▶ [WORK TO BE COMPLETED]: This exercise calls for the line with "- ACT loop: 23", the line with "lag one group;", and all lines between them in the material below, output exactly and with no other lines.

BEGIN

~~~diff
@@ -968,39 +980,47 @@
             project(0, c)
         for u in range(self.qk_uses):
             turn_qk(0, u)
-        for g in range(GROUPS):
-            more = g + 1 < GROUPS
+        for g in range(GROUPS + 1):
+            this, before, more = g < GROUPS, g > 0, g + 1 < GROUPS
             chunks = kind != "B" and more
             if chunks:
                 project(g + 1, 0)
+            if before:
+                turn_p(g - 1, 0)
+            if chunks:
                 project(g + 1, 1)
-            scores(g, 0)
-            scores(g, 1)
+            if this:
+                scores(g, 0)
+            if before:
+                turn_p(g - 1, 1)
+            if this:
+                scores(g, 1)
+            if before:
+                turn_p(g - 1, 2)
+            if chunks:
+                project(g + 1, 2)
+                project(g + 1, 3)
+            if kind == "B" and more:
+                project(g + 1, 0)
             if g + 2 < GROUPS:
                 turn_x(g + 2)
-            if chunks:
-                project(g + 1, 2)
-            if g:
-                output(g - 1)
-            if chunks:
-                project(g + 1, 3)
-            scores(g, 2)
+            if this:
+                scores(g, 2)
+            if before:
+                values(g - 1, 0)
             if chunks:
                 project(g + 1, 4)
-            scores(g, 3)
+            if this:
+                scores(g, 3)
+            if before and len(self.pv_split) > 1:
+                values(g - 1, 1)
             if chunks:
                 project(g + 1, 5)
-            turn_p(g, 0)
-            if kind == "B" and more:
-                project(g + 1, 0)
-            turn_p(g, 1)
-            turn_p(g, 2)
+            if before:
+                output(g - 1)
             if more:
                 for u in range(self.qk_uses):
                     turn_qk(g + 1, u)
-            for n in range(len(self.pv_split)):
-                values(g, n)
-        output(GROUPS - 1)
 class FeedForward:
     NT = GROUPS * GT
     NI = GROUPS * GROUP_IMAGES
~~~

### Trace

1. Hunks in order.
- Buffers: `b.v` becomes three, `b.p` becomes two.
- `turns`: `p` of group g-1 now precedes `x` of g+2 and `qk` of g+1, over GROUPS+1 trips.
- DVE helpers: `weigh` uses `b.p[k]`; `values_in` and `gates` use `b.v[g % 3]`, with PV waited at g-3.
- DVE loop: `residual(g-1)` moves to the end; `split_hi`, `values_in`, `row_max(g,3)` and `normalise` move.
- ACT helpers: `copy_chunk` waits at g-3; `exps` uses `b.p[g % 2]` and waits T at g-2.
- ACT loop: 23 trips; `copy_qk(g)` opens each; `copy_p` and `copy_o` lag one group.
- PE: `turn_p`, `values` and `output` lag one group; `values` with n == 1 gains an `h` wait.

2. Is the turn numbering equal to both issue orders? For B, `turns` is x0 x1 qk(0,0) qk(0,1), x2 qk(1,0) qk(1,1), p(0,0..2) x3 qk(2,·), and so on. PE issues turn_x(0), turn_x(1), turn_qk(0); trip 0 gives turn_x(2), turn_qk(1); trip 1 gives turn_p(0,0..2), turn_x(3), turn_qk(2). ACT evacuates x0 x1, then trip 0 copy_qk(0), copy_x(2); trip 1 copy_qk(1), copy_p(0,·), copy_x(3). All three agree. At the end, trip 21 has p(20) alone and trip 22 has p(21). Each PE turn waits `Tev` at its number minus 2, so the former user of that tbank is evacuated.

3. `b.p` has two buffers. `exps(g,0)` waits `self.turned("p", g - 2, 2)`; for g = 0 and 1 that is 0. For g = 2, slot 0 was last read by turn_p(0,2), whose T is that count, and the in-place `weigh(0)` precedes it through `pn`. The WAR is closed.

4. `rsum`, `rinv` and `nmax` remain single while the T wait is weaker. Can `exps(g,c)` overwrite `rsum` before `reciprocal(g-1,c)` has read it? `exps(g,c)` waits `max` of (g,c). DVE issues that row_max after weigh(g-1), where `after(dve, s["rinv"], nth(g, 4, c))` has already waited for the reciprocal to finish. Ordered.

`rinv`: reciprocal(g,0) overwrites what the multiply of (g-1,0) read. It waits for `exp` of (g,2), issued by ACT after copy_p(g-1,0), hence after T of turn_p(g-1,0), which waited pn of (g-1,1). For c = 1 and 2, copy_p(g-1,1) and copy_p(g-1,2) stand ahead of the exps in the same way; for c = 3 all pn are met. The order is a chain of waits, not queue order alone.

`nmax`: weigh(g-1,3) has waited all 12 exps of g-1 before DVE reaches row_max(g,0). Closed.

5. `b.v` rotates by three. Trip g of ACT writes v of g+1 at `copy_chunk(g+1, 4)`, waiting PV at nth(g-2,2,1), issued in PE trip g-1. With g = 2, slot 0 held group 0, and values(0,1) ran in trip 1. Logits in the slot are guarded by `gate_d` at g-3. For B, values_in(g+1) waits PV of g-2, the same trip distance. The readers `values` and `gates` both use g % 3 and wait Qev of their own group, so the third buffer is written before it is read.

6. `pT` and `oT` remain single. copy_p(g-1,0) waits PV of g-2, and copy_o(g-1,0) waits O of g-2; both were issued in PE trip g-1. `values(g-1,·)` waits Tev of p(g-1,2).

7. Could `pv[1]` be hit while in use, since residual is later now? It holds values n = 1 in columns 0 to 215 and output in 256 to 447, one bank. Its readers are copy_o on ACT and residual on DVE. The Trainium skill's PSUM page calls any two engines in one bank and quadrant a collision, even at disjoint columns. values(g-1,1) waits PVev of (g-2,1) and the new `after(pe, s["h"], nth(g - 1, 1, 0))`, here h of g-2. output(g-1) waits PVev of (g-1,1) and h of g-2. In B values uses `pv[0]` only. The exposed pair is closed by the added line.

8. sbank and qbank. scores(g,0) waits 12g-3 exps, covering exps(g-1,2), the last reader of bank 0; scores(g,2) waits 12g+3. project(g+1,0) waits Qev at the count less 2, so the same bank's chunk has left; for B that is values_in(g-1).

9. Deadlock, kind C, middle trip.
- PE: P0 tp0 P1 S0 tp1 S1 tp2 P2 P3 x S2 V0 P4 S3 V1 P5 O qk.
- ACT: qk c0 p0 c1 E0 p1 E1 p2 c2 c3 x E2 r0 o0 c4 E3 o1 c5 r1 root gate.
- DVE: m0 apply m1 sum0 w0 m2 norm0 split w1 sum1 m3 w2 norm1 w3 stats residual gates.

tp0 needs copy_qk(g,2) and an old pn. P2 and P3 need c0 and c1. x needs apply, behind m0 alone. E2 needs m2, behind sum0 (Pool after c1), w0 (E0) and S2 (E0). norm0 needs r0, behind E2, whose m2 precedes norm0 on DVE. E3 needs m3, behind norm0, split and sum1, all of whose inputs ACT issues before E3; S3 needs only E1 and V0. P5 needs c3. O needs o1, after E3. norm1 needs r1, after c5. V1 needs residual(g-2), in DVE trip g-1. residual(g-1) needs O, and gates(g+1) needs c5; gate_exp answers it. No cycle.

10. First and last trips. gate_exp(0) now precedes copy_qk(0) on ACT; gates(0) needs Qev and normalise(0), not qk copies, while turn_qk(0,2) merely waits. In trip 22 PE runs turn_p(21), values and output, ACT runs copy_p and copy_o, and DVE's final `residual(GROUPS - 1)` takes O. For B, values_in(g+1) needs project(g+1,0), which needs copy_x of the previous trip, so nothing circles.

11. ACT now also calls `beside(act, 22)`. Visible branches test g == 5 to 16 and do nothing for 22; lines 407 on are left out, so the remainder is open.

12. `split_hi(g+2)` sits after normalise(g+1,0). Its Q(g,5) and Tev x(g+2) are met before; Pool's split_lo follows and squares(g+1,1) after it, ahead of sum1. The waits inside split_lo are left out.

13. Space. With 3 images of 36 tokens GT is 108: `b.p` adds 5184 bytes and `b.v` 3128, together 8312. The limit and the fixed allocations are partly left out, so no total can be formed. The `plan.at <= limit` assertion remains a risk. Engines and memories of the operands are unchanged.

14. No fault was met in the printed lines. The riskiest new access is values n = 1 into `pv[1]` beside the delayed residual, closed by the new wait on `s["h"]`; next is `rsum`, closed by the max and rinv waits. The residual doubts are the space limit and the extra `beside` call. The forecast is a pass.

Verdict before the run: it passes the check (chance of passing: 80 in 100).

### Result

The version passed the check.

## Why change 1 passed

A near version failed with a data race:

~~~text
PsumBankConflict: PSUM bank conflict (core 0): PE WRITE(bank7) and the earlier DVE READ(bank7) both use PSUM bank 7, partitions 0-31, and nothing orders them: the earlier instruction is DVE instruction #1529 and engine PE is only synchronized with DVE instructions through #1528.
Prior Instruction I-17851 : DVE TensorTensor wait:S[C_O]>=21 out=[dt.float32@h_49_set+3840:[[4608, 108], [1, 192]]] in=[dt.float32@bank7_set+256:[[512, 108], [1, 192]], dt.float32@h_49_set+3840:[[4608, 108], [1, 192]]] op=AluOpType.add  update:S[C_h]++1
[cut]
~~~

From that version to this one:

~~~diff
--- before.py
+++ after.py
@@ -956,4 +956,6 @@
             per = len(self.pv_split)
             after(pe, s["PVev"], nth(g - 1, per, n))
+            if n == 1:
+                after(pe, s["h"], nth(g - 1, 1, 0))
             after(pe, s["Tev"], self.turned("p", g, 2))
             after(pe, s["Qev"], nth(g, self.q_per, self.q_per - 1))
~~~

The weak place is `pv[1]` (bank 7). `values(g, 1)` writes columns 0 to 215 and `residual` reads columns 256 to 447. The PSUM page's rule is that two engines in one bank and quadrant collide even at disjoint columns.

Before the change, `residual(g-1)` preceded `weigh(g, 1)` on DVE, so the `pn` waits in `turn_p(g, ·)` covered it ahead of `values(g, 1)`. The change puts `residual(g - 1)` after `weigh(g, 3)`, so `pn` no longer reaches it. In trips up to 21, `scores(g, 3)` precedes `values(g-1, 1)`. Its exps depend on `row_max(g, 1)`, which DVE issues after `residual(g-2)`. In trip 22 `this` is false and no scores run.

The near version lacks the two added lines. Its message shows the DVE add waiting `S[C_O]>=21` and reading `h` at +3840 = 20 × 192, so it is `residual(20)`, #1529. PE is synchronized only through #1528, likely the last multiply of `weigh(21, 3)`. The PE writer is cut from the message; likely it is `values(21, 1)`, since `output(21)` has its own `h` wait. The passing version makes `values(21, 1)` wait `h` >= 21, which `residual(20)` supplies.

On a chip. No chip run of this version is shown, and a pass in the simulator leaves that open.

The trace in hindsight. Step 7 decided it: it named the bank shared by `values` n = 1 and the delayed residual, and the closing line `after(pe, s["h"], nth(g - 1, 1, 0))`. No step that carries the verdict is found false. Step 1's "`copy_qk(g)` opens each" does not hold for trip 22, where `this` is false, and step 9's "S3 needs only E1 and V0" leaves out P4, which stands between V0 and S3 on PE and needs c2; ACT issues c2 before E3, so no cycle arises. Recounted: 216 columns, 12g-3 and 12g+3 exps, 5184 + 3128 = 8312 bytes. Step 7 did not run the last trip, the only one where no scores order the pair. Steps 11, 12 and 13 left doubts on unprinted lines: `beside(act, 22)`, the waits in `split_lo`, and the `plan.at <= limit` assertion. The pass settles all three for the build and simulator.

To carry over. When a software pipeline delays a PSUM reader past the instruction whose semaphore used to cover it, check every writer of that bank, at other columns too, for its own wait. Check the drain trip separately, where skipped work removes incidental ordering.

END

▶ [EXERCISE SOLUTION]:
- ACT loop: 23 trips; `copy_qk(g)` opens each; `copy_p` and `copy_o` lag one group.
- PE: `turn_p`, `values` and `output` lag one group; `values` with n == 1 gains an `h` wait.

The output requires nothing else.